Wer kann dazu etwas sagen?«, forderte sie die Schüler auf.
Das Gemurmel legte sich. Ein Mädchen mit rötlichen blonden Locken und blasser Haut hob zaghaft die Hand. Sah unsicher nach rechts und nach links in grinsende oder gelangweilte Gesichter.
»Denise, bitte.«
»Das Stück geht auf ein wahres Verbrechen zurück. Der Perückenmacher Woyzeck hat seine ältere Geliebte erstochen. Büchner wollte daraus ein Drama machen, das jedoch ein Fragment geblieben ist«, rezitierte Denise. Die Zahnspange ließ ihre Aussprache ein wenig spuckig und verwaschen klingen. »Büchner hat mehrere Versionen hinterlassen. Die Szenenabfolge variiert in den verschiedenen Fassungen. Was uns heute vorliegt, sind Rekonstruktionsversuche.«
»Sehr schön«, lobte Henrike. »Büchners Woyzeck ist eins der meistgespielten Theaterstücke. Das auch noch heute seine Gültigkeit hat, obwohl es schon so alt ist. Könnt ihr euch vorstellen, warum das so ist?«
Die Tür ging auf, ein Mädchen, deren Kopf von einem weißen Tuch umhüllt war, betrat den Raum. »Entschuldigung. Mein Bus hatte Verspätung«, sagte sie und huschte auf ihren Platz.

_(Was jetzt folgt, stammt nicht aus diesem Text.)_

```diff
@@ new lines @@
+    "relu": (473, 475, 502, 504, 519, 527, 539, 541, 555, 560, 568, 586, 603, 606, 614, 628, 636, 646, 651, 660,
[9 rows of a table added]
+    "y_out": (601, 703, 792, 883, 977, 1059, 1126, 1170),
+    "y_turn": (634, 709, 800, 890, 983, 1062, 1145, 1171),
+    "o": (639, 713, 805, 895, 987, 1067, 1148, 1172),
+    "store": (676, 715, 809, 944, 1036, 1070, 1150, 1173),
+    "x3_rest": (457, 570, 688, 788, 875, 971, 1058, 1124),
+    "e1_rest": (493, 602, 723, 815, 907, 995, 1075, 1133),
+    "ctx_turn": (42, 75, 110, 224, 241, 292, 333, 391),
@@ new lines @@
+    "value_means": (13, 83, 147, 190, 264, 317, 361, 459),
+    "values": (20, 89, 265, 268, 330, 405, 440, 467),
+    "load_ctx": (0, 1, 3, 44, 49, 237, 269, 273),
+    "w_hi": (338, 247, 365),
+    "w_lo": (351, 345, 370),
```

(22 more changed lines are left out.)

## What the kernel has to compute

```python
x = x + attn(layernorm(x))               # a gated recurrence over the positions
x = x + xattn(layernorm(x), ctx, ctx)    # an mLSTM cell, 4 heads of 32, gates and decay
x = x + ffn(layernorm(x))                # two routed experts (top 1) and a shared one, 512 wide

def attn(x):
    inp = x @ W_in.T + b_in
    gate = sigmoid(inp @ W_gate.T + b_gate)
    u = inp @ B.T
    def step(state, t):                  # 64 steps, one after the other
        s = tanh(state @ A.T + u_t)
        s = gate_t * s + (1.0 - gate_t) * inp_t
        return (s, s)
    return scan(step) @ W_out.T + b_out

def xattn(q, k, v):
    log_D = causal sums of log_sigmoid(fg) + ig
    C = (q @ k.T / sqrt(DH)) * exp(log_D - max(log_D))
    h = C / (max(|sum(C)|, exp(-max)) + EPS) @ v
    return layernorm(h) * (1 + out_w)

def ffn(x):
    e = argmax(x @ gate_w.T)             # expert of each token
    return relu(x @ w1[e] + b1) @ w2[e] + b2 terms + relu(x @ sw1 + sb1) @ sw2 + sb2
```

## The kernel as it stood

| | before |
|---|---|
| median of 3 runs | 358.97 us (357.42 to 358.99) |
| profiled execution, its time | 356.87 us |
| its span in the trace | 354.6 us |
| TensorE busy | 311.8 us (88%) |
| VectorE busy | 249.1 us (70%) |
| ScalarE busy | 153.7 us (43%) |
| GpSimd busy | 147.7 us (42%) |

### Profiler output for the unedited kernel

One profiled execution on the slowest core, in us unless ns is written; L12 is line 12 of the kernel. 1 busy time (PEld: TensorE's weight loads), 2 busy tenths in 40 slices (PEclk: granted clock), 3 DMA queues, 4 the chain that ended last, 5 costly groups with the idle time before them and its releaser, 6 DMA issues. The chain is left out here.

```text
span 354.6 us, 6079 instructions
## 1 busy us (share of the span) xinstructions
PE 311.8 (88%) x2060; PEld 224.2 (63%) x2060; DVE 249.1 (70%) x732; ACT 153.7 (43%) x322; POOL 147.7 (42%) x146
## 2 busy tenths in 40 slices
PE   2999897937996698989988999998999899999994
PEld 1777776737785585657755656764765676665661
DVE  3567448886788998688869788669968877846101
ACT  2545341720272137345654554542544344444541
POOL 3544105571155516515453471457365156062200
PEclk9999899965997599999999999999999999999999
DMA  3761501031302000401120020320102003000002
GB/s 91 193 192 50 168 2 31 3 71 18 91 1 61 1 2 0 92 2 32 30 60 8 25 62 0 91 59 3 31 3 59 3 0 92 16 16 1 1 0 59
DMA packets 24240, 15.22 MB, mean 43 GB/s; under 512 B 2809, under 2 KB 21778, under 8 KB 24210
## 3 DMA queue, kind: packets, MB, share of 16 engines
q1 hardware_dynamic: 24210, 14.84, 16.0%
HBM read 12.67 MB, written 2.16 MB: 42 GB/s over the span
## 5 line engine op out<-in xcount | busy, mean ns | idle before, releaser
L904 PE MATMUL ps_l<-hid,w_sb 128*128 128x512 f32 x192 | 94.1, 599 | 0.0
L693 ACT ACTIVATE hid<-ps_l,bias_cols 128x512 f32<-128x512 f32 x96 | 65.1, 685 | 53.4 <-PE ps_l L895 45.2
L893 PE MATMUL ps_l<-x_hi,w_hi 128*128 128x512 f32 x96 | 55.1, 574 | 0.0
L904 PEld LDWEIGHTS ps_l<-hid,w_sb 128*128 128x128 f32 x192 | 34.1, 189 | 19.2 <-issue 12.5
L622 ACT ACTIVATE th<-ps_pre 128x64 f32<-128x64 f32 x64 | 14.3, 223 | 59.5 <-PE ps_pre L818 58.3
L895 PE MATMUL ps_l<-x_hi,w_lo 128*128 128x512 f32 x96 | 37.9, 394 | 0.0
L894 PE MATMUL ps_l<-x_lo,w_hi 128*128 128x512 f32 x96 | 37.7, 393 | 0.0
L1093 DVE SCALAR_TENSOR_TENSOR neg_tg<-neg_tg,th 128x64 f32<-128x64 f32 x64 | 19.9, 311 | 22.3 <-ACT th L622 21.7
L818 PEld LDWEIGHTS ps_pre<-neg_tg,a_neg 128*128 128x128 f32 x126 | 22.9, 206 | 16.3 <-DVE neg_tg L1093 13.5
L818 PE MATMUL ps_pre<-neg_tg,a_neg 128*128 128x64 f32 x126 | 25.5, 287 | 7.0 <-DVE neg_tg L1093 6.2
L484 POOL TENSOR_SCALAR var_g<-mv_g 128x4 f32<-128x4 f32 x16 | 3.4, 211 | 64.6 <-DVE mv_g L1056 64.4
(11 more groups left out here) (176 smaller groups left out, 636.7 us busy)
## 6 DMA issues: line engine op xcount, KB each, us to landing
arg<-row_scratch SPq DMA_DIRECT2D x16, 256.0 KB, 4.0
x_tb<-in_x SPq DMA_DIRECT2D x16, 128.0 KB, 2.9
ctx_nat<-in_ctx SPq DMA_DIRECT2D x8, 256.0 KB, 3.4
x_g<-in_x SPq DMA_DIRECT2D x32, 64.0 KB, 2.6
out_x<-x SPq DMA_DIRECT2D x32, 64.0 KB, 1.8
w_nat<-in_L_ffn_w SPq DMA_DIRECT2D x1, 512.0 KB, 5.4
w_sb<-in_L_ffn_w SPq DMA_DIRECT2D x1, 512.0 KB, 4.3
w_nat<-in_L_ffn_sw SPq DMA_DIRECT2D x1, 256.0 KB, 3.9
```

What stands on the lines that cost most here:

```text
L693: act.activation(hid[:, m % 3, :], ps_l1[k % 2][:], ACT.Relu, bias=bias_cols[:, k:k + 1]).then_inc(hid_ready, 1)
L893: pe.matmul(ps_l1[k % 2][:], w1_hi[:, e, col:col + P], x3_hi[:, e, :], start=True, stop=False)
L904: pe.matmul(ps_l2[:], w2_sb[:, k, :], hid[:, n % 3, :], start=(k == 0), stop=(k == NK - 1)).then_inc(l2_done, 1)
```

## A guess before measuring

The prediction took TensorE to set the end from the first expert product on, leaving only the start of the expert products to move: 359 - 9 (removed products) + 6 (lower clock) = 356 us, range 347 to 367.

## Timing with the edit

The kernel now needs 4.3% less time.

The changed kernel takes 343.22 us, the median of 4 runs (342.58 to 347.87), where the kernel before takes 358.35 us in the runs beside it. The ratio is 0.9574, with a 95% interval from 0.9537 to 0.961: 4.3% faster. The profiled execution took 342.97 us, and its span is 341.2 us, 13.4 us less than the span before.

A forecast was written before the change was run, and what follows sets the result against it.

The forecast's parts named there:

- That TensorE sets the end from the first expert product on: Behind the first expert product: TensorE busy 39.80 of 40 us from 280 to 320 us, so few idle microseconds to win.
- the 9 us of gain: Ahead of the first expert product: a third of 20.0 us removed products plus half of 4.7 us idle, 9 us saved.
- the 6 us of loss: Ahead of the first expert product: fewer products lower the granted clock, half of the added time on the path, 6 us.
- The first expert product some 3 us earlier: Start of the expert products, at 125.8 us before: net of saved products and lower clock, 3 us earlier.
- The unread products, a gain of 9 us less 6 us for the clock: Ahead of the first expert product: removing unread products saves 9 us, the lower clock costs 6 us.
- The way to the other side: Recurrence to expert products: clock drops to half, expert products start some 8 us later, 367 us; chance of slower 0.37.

Henrike wollte sich ihre Missbilligung nicht anmerken lassen. Dass der Bus Verspätung hatte, glaubte sie nie und nimmer. Dafür kam das viel zu oft vor. Nayla legte es einfach wieder einmal darauf an, zu provozieren. Beide Eltern stammten aus dem Iran, aber Nayla war in Deutschland geboren und aufgewachsen. Ihr Tuch sei keine religiöse Kopfbedeckung, sondern ein zur Schau getragener Protest, das hatten ihre Eltern Henrike gegenüber betont. Beide waren weltoffene und bestens integrierte Menschen und hätten es lieber gesehen, wenn ihre ausgesprochen intelligente Tochter sich ebenfalls mehr den weltlichen Gepflogenheiten anpassen würde. Das hatten sie Henrike bei der letzten Elternsprechstunde unmissverständlich mitgeteilt und sie um entsprechende Unterstützung gebeten. Doch so einfach war das nicht. Zumal Nayla sämtliche Manöver in dieser Hinsicht sofort durchschaute. Insofern zog Henrike es vor, die Schülerin nicht zurechtzuweisen und ignorierte sie einfach.
»Ja, Sebastian, du wolltest was sagen?«
Der schmale, picklige Junge antwortete mit brüchiger Stimme: »Weil es ein universelles Thema beinhaltet. Woyzeck ist ein einfacher Soldat und verdient nicht viel. Um seiner Freundin Marie und seinem Kind Unterhalt zahlen zu können, ist er gezwungen, noch andere Arbeiten anzunehmen. Er rasiert den Hauptmann und er nimmt an einem medizinischen Experiment teil. Doch auch das reicht nicht aus.« Seine Stimmbruchstimme klang wie das Quieken in diesen lächerlichen Zeichentrickfilmen und stand in völligem Kontrast zu der Ernsthaftigkeit des Gesagten. »Im Grunde geht es darin um einen einfachen, aufs Äußerste gedemütigten Menschen, der nur seine Pflicht erfüllen wollte – und scheiterte.«
Henrike horchte auf. Das klang ja fast wie eine Anklage. Wenn man von der comic-haften Tonlage absah, schwang völlige Verzweiflung in dem Gesagten. Sie hatte durchaus mitbekommen, dass Sebastian permanent gehänselt wurde. Wegen seiner schmalen Statur, wegen seiner schlimmen Akne. Wegen seiner altmodischen Kleidung. Und wahrscheinlich auch, weil er ein guter Schüler war. Kinder fanden immer einen Grund zur Ausgrenzung, wenn einer anders war als die Masse. Das war auch zu ihrer Schulzeit so gewesen. Vielleicht sollte sie ihn irgendwann zu einem Gespräch unter vier Augen bitten. Ihn zu mehr Selbstbewusstsein ermuntern.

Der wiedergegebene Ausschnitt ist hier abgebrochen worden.